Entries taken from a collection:
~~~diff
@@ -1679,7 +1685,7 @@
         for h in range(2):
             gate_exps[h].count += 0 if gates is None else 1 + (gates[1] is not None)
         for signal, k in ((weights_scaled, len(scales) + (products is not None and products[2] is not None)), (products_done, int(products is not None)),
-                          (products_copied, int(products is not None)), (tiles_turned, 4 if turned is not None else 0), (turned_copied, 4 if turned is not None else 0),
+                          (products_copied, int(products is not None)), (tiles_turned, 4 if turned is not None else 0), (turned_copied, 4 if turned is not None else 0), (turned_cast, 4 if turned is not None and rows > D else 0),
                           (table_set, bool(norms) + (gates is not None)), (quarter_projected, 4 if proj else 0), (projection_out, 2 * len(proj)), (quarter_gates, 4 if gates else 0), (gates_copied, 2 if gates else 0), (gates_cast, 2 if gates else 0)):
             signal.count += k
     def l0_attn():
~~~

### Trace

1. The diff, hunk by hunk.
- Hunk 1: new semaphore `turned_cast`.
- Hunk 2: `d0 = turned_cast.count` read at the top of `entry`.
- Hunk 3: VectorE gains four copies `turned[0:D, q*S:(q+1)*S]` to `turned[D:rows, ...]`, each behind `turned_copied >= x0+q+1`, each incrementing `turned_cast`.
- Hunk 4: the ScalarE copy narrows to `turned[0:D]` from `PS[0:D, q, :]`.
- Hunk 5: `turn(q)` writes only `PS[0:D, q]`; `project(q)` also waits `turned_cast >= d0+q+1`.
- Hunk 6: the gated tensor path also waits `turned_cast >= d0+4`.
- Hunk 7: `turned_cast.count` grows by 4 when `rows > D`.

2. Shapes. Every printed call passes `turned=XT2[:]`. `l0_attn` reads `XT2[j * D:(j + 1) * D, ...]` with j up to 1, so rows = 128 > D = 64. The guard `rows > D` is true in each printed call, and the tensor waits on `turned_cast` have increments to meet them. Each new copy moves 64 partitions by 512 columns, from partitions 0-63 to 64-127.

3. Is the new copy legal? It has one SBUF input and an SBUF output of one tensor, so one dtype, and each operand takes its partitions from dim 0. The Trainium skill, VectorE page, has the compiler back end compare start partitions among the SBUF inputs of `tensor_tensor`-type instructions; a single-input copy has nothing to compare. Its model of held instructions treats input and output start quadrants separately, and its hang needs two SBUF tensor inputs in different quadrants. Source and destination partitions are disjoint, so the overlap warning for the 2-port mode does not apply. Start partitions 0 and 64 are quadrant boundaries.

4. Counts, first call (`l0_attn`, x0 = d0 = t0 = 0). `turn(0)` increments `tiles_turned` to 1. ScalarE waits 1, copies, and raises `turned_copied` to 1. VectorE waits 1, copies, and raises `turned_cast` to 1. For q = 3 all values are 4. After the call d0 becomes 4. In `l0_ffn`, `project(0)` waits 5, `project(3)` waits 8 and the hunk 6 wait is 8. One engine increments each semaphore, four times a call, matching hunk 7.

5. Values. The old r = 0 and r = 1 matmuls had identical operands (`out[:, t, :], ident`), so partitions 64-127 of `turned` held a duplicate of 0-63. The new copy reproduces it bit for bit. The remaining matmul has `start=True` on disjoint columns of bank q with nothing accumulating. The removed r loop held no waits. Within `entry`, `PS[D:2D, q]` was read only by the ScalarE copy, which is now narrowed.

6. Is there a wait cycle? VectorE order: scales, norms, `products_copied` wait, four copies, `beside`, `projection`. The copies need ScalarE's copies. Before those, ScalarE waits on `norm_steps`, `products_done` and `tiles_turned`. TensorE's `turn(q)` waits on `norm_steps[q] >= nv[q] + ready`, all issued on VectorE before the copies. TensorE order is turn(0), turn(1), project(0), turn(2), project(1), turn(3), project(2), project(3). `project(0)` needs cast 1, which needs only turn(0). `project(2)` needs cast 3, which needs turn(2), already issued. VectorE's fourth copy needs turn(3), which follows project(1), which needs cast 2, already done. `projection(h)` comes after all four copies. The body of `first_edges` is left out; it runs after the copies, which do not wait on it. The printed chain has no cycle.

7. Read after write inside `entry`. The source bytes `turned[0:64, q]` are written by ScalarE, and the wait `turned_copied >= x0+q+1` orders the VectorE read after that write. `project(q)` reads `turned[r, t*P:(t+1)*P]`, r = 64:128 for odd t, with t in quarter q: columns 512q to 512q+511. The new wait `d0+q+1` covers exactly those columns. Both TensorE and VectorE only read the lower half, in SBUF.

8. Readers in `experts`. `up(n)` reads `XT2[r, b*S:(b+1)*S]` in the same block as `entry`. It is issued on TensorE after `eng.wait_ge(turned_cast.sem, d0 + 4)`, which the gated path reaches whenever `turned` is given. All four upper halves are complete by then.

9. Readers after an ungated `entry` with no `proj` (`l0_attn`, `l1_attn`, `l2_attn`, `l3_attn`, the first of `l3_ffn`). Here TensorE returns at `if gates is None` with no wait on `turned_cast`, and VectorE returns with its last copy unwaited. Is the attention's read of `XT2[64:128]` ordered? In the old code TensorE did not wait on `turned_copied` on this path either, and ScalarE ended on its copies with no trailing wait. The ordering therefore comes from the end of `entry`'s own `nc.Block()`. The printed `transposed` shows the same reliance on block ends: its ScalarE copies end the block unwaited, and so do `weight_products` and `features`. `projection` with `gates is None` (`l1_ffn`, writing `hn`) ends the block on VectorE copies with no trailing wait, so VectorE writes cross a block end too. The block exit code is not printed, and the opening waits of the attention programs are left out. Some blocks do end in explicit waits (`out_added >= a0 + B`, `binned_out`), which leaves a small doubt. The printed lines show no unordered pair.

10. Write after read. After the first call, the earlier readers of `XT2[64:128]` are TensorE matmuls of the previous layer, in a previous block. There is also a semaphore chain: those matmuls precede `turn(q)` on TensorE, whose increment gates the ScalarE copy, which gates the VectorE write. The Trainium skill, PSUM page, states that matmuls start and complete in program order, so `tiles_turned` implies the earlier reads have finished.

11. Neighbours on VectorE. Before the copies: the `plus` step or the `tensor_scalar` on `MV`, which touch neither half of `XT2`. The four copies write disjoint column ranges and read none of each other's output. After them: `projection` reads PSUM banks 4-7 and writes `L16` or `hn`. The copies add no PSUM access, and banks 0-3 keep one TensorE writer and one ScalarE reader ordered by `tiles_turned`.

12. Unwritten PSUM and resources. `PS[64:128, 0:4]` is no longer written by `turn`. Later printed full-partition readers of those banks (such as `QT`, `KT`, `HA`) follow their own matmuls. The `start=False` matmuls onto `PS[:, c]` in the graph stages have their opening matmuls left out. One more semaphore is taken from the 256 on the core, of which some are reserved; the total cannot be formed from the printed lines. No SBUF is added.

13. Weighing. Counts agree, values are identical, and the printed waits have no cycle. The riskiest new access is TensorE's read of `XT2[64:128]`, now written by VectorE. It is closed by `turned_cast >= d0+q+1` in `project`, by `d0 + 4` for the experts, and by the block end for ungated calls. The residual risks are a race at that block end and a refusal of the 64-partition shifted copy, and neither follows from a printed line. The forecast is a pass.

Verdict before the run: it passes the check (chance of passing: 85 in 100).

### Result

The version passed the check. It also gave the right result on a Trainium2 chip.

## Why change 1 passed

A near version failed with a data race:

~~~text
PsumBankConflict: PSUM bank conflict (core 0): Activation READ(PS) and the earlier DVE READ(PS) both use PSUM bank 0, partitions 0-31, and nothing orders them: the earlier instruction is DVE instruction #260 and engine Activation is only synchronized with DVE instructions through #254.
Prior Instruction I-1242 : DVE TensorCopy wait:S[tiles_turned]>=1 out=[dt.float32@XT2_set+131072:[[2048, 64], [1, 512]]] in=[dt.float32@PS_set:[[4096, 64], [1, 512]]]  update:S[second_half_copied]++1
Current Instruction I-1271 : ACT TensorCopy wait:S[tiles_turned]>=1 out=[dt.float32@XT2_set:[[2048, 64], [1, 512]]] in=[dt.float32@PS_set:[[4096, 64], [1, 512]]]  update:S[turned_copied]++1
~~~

• **What the exercise asks**
Copy, exactly and only, the lines above that begin with the one containing "grows by 4 when" and finish with the one containing "5. Values. The".

• **Output for this task**
- Hunk 7: `turned_cast.count` grows by 4 when `rows > D`.

2. Shapes. Every printed call passes `turned=XT2[:]`. `l0_attn` reads `XT2[j * D:(j + 1) * D, ...]` with j up to 1, so rows = 128 > D = 64. The guard `rows > D` is true in each printed call, and the tensor waits on `turned_cast` have increments to meet them. Each new copy moves 64 partitions by 512 columns, from partitions 0-63 to 64-127.

3. Is the new copy legal? It has one SBUF input and an SBUF output of one tensor, so one dtype, and each operand takes its partitions from dim 0. The Trainium skill, VectorE page, has the compiler back end compare start partitions among the SBUF inputs of `tensor_tensor`-type instructions; a single-input copy has nothing to compare. Its model of held instructions treats input and output start quadrants separately, and its hang needs two SBUF tensor inputs in different quadrants. Source and destination partitions are disjoint, so the overlap warning for the 2-port mode does not apply. Start partitions 0 and 64 are quadrant boundaries.

4. Counts, first call (`l0_attn`, x0 = d0 = t0 = 0). `turn(0)` increments `tiles_turned` to 1. ScalarE waits 1, copies, and raises `turned_copied` to 1. VectorE waits 1, copies, and raises `turned_cast` to 1. For q = 3 all values are 4. After the call d0 becomes 4. In `l0_ffn`, `project(0)` waits 5, `project(3)` waits 8 and the hunk 6 wait is 8. One engine increments each semaphore, four times a call, matching hunk 7.

5. Values. The old r = 0 and r = 1 matmuls had identical operands (`out[:, t, :], ident`), so partitions 64-127 of `turned` held a duplicate of 0-63. The new copy reproduces it bit for bit. The remaining matmul has `start=True` on disjoint columns of bank q with nothing accumulating. The removed r loop held no waits. Within `entry`, `PS[D:2D, q]` was read only by the ScalarE copy, which is now narrowed.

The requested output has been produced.